Generalización en las discusiones: fórmula infalible para mostrar carácter, congruencia y compromiso


Generalización en las discusiones: fórmula infalible para mostrar carácter, congruencia y compromiso

Es un hecho que algo que nos caracteriza como seres humanos es que tenemos a nuestro alcance la discusión de los problemas para llegar a la solución de los mismos, discusión que por lo acalorado de ciertos temas puede volverse candente, pero que si aplicamos la fórmula de generalizar las ideas subyacentes en los temas la discusión no solo se vuelve más fluida sino que los participantes demuestran de que están hechos.

En varias ocasiones he puesto a consideración de quien lee esto, diversos temas relativos a la gestión universitaria, temas que tocan lo mismo la parte académica que la parte administrativa y que tienen que ver de igual forma con alumnos y con la sociedad en general. De la misma forma, en más de una ocasión, he tenido la oportunidad de intercambiar ideas (no discutir, sino intercambiar ideas), con lectores que piensan de otra forma.

Hago aquí un paréntesis para agradecer a esos lectores que con su desacuerdo en algunas de las ideas expuestas me dan la valiosa oportunidad de reconsiderarla y ver desde otra perspectiva el tema que se discute. Soy un convencido de que donde dos piensan igual, uno sale sobrando; y que de la misma forma las diversas posturas sobre un tema enriquece la discusión del mismo.

Cerrado ese paréntesis continúo. Comentaba el intercambio de ideas que he sostenido con lectores cuya visión del punto tratado difiere de la de un servidor. En ese intercambio de ideas he aplicado una regla que he aprendido en mi andar por la universidad. Ese caminar que me ha llevado a diferentes niveles universitarios y me ha permitido entrar en discusión de temas en diversas mesas, me ha dado una fórmula muy básica que me permite darle fluidez a una discusión (incluso destrabarla cuando ha llegado a un impasse) y no solo eso, sino que me ha permitido ver de qué están hechos quienes participan en dicho intercambio de ideas: generalización en las discusiones.

Cuando alguien habla de un punto en específico, aparte que la cuestión visceral está a flor de piel pues generalmente se trata de puntos donde el sustentante tiene filias o fobias, se presenta el fenómeno de perder la perspectiva del trasfondo del asunto que se esté tratando. Ambos problemas mencionados se superan cuando la discusión deja el plano de la especificidad (al menos en un principio) para ponerse de acuerdo en la generalidad del tema analizado.
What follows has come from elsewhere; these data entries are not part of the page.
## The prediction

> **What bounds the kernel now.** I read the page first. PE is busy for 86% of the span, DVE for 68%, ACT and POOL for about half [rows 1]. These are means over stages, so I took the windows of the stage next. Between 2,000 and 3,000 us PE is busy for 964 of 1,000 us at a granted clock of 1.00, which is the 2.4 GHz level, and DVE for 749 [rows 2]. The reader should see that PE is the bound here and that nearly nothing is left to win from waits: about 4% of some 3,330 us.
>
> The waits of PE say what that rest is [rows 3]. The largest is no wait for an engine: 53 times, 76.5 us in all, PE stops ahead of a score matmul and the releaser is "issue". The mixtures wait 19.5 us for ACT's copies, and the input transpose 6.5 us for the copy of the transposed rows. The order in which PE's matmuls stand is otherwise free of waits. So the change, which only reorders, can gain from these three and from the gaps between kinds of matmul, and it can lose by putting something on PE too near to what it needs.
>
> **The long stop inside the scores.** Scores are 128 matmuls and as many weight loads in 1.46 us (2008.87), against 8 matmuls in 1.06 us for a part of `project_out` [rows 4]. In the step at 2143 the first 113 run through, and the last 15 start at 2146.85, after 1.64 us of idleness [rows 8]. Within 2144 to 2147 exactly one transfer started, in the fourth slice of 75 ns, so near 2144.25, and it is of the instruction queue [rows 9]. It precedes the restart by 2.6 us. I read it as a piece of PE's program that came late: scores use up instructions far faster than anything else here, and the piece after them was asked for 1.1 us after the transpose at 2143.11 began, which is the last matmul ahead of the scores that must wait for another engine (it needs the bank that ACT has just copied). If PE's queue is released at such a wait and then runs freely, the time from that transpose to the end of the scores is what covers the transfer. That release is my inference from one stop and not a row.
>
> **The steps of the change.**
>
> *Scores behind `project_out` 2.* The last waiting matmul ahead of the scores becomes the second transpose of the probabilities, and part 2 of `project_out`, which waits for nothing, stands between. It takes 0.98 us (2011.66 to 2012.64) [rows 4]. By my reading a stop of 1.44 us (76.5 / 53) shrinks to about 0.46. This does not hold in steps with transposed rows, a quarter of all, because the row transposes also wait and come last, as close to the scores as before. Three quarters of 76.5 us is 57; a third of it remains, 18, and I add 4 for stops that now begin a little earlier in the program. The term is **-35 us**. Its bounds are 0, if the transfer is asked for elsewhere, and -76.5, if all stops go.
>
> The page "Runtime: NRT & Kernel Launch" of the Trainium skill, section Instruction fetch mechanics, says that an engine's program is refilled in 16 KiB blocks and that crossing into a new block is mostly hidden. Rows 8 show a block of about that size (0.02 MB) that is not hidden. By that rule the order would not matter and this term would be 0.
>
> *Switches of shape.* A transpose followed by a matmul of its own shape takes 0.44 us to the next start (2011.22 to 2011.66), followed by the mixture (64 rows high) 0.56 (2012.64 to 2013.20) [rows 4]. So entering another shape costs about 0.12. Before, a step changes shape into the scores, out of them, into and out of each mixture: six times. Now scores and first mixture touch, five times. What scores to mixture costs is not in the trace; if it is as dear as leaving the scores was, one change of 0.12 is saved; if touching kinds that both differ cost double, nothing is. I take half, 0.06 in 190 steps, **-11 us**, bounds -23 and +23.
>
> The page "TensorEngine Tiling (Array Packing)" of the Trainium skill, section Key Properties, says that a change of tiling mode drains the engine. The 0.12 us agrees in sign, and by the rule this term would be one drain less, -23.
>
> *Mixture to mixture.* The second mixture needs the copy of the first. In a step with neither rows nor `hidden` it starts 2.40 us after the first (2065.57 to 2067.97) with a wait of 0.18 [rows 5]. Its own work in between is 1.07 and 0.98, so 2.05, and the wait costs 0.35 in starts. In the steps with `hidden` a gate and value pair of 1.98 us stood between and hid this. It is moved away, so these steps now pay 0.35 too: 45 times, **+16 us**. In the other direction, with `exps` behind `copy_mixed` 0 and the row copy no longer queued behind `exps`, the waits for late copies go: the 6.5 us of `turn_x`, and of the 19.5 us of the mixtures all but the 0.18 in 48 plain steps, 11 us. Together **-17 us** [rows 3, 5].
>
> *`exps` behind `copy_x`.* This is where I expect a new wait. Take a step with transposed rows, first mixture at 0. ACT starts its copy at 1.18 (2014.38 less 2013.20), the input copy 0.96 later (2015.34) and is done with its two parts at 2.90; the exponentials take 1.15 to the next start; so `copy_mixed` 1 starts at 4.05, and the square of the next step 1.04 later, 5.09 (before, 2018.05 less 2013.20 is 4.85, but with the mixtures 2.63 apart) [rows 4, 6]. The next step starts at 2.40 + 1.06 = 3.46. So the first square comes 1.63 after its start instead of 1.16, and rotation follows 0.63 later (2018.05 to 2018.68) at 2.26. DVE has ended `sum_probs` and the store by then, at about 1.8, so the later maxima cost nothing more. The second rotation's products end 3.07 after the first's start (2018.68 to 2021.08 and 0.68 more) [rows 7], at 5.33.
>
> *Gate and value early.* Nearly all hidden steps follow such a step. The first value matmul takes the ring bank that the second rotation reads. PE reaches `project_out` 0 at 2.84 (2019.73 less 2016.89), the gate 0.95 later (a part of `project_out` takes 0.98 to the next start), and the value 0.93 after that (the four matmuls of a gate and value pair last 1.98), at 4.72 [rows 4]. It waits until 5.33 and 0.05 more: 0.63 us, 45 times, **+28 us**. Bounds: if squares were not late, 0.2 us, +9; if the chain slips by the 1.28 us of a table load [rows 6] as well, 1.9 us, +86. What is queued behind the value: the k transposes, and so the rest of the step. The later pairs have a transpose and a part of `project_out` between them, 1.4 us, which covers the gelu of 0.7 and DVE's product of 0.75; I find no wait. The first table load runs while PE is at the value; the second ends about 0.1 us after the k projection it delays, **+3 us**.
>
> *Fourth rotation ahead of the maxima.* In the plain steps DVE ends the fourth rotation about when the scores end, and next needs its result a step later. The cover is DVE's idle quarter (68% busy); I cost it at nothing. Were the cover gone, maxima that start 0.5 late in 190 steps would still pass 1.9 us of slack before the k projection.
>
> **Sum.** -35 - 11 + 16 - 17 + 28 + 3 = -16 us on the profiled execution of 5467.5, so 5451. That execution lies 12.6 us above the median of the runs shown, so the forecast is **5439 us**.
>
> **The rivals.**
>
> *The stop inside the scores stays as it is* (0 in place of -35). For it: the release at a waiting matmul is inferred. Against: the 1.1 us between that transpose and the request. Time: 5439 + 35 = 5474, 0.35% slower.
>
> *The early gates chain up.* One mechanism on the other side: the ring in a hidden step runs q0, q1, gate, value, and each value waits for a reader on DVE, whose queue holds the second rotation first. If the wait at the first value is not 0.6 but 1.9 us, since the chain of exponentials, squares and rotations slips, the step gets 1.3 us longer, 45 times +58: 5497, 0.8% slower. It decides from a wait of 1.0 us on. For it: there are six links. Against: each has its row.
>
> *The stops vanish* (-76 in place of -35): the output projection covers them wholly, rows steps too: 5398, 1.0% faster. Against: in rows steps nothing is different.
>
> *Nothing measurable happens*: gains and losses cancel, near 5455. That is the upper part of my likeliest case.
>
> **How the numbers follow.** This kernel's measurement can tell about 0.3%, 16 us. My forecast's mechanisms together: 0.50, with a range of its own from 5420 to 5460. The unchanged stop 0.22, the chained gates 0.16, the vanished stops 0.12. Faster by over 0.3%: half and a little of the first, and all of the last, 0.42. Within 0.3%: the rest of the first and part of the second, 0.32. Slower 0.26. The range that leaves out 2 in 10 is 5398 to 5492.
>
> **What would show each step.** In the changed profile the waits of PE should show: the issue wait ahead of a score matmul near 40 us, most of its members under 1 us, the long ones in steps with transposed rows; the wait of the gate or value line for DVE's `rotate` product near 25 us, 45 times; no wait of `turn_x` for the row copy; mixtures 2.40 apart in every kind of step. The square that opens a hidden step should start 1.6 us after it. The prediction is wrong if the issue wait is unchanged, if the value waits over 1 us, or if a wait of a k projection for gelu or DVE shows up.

Vamos ejemplificando esto. En una ocasión como funcionario universitario comencé varios procesos para la rendición de cuentas, procesos que iban desde refrendos hasta presentar a quienes integraban mi área el avance detallado del ejercicio presupuestal. Estos procesos se me señalaban por otros funcionarios que no les parecían y con los cuales en ocasiones discutí más de uno. Pero en vez de hablar en lo específico de tal o cual punto me iba a la generalidad: “dime, como funcionarios ¿estamos obligados a actuar bien o a actuar mal?, ¿los recursos que manejamos son nuestros o de la institución?, ¿si actuamos bien nos debemos de ocultar?” y así por el estilo. Obvio que las respuestas eran más que evidentes, evidentes no solo en el sentido en el cuál debían salir sino también evidentes pues evidenciaban que detrás del argumento esgrimido en contra lo único que había eran intenciones personales de un actuar discrecional.

Cualquier discusión en nuestras instituciones de educación superior (y de hecho en cualquier momento de nuestra vida) pueden comenzar con generalizaciones tales como ¿la transparencia es buena?, ¿la rendición de cuentas es buena?, ¿la inclusión es buena?, ¿la cordialidad es buena?, ¿el consenso es bueno?, ¿el compromiso es bueno?, y de ahí en función de las respuestas puede uno irse acercando poco a poco a la particularidad del tema en específico que se está tratando, de otra forma ese intercambio de ideas puede llegar a convertirse en una lucha encarnizada no por tener la razón sino por imponer una visión sobre el punto tratado.

La generalización de las discusiones nos permite tener una perspectiva más amplia del trasfondo del tema que se está tratando, de la misma forma nos faculta para desprendernos un poco de la cuestión emocional aunada a toda discusión pero más importante aún es que nos permite ver de qué están hechas las personas que intervienen en esa dinámica y concluir de manera correcta sobre cada tema tratado.


Roberto Celaya Figueroa, Sc.D.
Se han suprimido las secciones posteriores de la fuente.